Problem description ▸ When the line with "the same chain." appears below, start repeating lines exactly, and keep going through the line with "14. Removed waits"; add nothing outside that span.

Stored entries
------------------------------------

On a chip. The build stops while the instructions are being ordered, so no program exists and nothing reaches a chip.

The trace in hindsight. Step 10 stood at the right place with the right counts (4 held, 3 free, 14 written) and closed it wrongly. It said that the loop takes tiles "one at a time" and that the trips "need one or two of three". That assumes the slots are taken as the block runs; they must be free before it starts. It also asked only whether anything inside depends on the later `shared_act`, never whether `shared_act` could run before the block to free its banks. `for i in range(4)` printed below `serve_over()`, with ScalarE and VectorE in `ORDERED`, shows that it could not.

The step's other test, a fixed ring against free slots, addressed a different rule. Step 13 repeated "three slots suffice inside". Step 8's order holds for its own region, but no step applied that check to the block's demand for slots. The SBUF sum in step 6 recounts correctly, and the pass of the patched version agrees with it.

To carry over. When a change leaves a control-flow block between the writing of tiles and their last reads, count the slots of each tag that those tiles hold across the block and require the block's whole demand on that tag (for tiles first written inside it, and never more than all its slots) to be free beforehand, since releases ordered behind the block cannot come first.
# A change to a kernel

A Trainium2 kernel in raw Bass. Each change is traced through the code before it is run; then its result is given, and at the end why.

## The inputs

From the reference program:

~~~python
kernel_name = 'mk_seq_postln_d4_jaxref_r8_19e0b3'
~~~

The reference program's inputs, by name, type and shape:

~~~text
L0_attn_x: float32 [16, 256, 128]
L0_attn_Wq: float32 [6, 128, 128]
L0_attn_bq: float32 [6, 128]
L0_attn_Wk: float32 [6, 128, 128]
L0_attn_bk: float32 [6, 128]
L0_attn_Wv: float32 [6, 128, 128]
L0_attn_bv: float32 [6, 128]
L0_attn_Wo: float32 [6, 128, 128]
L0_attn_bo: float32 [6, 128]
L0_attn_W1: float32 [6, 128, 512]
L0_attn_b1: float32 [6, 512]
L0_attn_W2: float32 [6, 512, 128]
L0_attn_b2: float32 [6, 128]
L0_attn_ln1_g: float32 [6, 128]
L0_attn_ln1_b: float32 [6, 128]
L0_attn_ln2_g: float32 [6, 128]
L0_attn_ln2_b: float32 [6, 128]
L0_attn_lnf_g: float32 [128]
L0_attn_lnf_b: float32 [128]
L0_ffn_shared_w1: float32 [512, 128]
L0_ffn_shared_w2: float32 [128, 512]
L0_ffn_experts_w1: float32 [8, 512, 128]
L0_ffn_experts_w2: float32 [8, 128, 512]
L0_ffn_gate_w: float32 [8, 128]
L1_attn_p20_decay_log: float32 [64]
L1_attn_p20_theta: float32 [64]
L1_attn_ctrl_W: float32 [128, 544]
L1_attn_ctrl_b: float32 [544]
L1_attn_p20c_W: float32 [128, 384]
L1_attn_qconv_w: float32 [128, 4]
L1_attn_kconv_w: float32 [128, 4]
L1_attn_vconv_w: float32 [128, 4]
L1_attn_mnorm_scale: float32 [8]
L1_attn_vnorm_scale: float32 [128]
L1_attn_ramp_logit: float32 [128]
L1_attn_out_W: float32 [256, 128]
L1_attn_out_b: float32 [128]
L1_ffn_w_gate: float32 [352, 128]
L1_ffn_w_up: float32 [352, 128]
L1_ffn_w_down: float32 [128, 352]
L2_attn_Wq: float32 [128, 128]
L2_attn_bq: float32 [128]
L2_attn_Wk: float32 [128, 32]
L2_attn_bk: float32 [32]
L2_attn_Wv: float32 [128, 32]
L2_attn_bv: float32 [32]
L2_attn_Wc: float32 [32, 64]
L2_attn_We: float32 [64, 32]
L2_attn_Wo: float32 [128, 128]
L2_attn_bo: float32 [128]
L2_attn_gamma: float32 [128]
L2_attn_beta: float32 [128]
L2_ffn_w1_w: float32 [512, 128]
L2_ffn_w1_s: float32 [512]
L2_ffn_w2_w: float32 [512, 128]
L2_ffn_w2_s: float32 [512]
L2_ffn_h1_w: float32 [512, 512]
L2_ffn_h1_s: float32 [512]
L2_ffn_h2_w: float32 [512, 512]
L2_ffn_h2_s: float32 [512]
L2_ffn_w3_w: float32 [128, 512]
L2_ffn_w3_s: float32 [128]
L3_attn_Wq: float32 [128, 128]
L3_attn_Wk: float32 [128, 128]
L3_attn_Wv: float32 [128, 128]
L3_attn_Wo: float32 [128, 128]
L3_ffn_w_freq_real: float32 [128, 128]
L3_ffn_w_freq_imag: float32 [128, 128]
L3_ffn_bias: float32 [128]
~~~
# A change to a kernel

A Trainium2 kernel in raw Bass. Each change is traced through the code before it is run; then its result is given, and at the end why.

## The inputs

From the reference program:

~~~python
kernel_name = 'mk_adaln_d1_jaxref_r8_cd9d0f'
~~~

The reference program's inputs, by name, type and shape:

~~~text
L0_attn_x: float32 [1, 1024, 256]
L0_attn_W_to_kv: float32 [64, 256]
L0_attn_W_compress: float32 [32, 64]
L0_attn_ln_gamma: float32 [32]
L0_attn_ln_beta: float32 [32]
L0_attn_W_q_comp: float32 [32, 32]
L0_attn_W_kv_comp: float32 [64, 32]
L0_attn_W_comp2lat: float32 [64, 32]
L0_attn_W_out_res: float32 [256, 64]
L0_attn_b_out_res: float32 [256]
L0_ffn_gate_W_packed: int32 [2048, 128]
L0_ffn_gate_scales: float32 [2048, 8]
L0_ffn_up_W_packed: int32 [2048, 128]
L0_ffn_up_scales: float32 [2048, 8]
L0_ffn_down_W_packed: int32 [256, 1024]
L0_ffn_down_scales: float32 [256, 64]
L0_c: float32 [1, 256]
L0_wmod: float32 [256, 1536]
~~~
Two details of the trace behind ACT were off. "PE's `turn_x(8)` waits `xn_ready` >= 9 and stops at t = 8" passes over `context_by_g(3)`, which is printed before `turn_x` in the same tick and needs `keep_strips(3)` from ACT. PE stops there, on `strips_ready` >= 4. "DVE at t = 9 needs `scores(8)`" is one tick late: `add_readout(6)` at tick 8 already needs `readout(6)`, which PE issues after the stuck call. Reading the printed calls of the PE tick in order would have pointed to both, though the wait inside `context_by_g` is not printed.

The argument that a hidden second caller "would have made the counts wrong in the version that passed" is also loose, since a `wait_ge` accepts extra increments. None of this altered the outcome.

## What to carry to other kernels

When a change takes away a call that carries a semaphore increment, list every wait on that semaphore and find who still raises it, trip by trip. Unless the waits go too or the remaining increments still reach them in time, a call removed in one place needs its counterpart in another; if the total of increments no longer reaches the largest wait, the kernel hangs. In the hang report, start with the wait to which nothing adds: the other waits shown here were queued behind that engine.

------------------------------------

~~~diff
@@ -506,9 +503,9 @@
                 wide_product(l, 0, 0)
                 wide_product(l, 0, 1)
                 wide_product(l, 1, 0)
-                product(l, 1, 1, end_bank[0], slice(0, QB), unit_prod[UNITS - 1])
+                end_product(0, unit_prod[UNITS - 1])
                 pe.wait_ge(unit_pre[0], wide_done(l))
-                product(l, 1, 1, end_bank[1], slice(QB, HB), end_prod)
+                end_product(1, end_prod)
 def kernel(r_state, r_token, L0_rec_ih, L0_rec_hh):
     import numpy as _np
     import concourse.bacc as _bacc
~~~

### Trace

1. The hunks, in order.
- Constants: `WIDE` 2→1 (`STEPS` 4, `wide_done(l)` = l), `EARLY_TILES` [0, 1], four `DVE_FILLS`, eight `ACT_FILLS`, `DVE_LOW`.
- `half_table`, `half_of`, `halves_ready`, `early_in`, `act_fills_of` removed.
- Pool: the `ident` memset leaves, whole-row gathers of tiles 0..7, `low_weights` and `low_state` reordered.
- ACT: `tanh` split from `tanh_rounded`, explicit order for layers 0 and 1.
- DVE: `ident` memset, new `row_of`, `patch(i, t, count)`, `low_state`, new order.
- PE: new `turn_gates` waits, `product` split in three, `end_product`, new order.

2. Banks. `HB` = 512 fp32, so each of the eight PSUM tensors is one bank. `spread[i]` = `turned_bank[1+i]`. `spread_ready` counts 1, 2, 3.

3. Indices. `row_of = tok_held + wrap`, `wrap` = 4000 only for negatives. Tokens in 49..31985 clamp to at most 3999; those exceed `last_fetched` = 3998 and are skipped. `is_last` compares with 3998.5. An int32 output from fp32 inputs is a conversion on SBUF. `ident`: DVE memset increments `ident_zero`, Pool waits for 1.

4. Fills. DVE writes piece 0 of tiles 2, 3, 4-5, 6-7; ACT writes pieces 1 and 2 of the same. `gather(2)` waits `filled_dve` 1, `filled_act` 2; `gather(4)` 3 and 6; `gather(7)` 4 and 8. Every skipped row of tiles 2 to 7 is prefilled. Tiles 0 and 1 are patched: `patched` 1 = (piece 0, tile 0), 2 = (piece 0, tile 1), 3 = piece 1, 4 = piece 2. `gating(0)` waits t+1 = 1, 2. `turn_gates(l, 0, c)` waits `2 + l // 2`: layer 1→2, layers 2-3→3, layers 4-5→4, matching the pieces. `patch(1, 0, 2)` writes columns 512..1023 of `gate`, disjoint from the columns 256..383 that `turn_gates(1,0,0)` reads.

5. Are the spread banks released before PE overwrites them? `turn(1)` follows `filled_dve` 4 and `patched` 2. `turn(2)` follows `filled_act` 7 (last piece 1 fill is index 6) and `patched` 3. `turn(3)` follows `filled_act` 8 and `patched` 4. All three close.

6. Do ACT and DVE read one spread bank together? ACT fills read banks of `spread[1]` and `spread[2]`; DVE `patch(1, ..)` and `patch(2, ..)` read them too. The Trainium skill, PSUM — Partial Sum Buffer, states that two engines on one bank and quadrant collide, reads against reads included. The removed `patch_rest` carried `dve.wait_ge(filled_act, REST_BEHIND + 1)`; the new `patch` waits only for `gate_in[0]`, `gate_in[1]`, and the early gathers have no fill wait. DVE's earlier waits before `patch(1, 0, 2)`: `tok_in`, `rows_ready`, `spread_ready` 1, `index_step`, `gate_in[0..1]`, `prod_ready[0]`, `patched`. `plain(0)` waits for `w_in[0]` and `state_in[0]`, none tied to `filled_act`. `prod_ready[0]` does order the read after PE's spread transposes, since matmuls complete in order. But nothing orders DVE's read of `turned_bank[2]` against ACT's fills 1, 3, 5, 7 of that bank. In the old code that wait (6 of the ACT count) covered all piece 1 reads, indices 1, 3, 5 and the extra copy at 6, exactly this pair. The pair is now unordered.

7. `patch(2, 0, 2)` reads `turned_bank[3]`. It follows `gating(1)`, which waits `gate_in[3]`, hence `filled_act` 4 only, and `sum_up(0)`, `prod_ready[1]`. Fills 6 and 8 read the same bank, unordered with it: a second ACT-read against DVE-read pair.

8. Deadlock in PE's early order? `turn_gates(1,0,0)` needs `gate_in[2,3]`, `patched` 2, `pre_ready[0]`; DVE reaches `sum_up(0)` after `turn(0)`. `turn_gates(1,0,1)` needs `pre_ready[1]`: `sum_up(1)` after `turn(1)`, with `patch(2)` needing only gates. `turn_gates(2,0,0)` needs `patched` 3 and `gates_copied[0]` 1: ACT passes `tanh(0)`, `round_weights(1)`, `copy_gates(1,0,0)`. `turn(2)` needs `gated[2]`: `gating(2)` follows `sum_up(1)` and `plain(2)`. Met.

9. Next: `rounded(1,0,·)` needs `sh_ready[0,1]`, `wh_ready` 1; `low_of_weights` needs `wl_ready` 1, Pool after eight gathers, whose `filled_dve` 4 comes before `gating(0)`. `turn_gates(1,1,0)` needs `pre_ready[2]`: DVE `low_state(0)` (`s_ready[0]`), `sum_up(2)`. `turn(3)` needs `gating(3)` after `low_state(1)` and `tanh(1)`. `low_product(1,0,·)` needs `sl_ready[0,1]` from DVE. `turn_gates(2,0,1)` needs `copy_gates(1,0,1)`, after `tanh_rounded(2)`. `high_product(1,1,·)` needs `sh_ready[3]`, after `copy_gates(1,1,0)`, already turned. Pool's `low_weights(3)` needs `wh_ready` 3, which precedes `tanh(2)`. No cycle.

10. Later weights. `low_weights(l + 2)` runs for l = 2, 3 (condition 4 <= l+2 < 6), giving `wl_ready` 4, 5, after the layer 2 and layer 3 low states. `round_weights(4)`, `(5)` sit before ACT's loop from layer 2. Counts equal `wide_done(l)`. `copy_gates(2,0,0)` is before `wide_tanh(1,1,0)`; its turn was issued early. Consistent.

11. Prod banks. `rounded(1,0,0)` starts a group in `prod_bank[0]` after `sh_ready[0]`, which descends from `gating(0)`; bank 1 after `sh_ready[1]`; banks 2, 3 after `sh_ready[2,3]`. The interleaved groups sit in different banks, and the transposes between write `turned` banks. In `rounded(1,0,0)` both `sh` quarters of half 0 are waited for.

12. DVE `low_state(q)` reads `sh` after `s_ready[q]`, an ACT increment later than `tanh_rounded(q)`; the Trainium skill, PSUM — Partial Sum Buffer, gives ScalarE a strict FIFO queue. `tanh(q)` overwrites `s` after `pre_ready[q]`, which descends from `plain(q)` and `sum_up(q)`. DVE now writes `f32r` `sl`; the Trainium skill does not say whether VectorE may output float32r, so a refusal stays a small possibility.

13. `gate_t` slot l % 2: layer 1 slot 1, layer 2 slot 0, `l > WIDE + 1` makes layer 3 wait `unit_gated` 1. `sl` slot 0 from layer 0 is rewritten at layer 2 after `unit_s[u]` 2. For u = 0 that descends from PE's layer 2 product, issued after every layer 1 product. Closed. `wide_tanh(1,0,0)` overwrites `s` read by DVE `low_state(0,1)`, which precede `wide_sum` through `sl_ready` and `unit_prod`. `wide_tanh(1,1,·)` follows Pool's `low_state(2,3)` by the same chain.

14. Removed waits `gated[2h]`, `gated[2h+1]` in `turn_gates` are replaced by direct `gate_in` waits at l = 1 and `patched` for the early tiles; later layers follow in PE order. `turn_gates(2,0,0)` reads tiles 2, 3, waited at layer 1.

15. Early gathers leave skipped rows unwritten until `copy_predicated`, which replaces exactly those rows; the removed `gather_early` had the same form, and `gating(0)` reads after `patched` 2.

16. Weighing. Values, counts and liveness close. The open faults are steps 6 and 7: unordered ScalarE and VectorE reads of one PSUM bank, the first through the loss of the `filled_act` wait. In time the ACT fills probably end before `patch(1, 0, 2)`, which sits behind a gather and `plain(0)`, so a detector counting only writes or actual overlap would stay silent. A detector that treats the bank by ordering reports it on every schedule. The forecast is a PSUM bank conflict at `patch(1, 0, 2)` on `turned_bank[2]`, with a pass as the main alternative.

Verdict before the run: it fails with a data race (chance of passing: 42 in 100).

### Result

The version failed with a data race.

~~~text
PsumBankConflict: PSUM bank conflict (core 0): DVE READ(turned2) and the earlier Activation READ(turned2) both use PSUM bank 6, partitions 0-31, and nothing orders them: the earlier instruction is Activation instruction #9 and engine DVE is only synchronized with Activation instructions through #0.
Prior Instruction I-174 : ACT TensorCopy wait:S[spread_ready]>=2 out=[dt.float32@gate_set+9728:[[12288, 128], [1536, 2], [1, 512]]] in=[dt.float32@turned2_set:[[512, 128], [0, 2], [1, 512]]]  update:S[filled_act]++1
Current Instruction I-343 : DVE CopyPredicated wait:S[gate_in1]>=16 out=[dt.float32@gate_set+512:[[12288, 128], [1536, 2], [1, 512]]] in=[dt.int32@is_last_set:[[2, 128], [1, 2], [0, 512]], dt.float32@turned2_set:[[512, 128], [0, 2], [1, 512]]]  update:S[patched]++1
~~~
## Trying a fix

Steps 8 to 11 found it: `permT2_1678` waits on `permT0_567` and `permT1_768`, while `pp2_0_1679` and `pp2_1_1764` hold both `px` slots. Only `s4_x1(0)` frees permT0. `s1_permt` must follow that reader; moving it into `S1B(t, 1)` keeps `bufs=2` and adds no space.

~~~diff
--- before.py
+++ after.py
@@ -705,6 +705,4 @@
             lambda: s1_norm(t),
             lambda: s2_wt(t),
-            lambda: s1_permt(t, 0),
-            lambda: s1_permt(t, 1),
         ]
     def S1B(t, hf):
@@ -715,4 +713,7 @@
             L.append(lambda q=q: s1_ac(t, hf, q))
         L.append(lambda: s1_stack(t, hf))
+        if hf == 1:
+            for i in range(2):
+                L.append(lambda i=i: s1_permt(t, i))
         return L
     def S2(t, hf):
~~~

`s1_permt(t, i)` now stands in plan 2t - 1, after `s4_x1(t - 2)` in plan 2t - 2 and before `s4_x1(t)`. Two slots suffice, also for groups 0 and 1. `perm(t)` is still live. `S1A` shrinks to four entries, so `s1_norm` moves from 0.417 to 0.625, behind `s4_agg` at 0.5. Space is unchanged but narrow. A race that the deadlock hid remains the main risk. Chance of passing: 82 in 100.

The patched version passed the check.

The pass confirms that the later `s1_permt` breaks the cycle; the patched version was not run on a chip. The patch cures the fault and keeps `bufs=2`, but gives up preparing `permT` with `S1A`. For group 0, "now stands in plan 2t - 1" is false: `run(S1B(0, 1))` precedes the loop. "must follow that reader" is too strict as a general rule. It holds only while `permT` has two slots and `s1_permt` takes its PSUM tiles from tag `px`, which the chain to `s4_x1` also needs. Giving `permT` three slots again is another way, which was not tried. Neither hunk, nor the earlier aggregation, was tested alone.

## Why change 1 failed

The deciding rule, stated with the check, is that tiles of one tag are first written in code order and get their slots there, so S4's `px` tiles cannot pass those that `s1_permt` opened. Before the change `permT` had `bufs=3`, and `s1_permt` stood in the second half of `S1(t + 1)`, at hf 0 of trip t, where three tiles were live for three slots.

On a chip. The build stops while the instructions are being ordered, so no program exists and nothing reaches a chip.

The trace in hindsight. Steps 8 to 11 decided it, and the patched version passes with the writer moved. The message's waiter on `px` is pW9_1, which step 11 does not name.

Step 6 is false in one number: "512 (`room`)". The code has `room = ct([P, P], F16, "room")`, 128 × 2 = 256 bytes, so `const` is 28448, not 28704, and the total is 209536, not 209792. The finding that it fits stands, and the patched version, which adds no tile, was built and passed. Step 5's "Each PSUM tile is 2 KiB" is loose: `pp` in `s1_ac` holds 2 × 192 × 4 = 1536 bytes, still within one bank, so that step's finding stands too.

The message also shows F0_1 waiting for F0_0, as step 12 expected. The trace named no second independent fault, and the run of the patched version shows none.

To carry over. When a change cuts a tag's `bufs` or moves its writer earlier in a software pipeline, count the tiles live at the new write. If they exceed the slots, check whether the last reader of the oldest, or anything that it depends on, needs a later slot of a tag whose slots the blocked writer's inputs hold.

------------------------------------

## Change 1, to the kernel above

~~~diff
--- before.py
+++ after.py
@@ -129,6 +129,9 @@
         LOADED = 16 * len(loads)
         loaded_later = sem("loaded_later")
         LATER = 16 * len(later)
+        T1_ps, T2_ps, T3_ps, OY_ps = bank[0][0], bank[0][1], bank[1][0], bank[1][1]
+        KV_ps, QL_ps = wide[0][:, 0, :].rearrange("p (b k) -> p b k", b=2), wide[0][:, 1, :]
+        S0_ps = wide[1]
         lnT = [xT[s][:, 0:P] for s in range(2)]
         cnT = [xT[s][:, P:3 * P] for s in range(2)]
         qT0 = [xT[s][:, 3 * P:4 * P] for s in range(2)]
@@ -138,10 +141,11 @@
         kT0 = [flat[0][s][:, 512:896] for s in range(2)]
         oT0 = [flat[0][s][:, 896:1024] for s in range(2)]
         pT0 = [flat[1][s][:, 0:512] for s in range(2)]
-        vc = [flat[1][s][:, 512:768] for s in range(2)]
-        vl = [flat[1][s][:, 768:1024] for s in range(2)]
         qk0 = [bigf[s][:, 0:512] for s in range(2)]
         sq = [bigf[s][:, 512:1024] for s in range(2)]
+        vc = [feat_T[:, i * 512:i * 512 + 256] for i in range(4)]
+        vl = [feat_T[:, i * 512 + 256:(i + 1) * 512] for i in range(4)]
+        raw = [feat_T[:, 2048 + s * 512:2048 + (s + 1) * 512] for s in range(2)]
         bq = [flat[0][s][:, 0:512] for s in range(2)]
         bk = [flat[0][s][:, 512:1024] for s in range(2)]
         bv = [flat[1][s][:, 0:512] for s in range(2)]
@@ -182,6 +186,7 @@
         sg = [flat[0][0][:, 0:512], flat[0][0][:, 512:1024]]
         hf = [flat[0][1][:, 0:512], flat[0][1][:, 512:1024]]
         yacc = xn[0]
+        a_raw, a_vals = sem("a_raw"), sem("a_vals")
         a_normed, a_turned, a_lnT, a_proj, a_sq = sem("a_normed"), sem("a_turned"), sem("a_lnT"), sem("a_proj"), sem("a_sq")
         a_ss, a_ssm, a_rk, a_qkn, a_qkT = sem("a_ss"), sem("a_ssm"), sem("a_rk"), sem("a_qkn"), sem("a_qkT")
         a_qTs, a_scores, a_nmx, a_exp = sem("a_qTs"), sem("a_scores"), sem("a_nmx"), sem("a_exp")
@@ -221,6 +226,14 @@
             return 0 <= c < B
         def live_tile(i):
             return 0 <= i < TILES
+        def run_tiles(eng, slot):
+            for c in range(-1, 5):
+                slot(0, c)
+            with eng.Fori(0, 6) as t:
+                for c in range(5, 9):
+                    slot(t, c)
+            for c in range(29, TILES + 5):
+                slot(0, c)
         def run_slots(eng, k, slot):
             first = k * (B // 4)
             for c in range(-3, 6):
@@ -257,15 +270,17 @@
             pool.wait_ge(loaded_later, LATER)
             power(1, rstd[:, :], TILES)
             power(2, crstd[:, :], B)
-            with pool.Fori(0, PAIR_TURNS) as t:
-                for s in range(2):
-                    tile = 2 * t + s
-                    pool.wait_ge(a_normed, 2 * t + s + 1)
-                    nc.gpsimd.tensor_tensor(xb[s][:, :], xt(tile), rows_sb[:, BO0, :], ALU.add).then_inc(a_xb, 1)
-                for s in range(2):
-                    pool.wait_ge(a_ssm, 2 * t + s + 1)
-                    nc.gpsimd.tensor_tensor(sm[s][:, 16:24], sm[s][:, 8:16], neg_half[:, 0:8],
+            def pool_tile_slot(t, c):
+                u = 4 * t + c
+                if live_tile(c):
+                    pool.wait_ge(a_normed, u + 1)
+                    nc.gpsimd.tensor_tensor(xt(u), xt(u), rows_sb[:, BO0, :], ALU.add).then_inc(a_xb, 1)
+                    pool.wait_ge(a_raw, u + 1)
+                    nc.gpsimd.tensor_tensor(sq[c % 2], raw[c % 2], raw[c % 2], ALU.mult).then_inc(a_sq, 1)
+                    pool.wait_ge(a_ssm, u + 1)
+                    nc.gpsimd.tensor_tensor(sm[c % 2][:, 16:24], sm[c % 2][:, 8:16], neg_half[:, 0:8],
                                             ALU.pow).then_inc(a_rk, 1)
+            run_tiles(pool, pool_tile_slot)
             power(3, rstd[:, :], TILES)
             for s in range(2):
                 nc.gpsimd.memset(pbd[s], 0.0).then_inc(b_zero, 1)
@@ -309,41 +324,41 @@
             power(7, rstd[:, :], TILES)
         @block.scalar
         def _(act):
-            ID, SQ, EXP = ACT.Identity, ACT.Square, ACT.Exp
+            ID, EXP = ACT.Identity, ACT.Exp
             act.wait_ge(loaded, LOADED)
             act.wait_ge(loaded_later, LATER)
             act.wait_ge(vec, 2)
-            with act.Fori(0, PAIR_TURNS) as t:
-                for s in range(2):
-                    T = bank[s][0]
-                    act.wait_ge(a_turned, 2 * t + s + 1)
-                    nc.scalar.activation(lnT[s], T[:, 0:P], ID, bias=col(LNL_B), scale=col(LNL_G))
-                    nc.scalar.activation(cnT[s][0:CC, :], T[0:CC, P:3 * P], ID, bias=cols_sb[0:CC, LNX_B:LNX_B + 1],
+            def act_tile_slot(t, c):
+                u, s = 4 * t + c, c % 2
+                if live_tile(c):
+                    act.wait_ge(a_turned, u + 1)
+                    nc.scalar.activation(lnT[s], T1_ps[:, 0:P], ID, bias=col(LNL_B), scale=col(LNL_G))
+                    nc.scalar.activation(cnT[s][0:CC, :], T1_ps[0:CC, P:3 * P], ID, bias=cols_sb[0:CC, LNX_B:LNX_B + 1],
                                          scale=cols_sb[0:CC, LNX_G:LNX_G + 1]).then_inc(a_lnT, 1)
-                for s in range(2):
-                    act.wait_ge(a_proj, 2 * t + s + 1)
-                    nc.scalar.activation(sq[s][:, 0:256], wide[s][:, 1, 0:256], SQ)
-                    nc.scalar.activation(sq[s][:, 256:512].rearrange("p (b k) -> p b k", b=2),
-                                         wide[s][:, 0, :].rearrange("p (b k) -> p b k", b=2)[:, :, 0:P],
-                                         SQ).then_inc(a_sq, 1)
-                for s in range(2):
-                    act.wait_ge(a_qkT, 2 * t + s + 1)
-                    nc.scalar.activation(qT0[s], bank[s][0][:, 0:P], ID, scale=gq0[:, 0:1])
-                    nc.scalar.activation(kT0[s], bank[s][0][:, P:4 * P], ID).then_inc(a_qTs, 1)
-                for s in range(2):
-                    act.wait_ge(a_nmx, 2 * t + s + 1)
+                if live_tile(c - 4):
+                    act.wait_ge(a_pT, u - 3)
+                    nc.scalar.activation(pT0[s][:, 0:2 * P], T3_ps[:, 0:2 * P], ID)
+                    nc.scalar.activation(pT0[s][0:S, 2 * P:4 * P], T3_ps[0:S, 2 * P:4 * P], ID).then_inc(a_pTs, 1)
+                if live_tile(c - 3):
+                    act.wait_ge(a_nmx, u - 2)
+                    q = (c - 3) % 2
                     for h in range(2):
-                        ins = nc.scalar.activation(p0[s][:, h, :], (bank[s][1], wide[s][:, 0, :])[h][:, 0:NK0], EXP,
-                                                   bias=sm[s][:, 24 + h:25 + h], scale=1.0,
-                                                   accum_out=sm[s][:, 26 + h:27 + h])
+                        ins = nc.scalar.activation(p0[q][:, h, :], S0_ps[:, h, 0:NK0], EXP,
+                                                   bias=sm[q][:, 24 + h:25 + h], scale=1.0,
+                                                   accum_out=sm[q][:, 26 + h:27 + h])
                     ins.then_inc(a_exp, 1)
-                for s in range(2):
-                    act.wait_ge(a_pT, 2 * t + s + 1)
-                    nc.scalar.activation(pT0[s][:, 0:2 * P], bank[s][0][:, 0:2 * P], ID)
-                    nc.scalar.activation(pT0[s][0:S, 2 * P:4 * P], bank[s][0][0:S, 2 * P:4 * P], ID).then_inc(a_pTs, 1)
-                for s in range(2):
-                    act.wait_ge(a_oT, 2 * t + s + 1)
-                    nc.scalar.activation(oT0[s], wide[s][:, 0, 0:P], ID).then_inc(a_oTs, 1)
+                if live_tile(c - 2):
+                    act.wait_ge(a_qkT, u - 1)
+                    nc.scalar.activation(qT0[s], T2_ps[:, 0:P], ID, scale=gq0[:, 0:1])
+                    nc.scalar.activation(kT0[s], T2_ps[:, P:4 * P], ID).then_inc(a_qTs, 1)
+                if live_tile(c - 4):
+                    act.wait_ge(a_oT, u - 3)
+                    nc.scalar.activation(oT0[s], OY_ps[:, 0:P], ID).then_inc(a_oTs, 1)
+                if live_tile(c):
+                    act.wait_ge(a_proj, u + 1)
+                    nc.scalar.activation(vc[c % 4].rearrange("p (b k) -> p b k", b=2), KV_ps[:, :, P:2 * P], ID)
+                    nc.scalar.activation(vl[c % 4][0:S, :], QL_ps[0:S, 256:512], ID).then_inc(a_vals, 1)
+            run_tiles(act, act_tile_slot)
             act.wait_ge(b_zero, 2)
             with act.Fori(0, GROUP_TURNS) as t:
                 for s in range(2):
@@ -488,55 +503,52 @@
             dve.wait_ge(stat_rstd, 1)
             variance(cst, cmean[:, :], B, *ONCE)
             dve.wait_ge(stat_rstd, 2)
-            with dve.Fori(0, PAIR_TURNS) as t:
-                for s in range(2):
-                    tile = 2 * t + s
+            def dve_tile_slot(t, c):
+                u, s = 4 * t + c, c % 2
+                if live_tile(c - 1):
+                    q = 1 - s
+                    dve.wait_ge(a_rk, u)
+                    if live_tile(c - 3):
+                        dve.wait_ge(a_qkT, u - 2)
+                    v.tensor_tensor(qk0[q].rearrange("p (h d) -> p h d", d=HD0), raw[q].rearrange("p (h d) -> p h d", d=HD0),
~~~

------------------------------------

Task answer ▸
13. `gate_t` slot l % 2: layer 1 slot 1, layer 2 slot 0, `l > WIDE + 1` makes layer 3 wait `unit_gated` 1. `sl` slot 0 from layer 0 is rewritten at layer 2 after `unit_s[u]` 2. For u = 0 that descends from PE's layer 2 product, issued after every layer 1 product. Closed. `wide_tanh(1,0,0)` overwrites `s` read by DVE `low_state(0,1)`, which precede `wide_sum` through `sl_ready` and `unit_prod`. `wide_tanh(1,1,·)` follows Pool's `low_state(2,3)` by the same chain.

14. Removed waits `gated[2h]`, `gated[2h+1]` in `turn_gates` are replaced by direct `gate_in` waits at l = 1 and `patched` for the early tiles; later layers follow in PE order. `turn_gates(2,0,0)` reads tiles 2, 3, waited at layer 1.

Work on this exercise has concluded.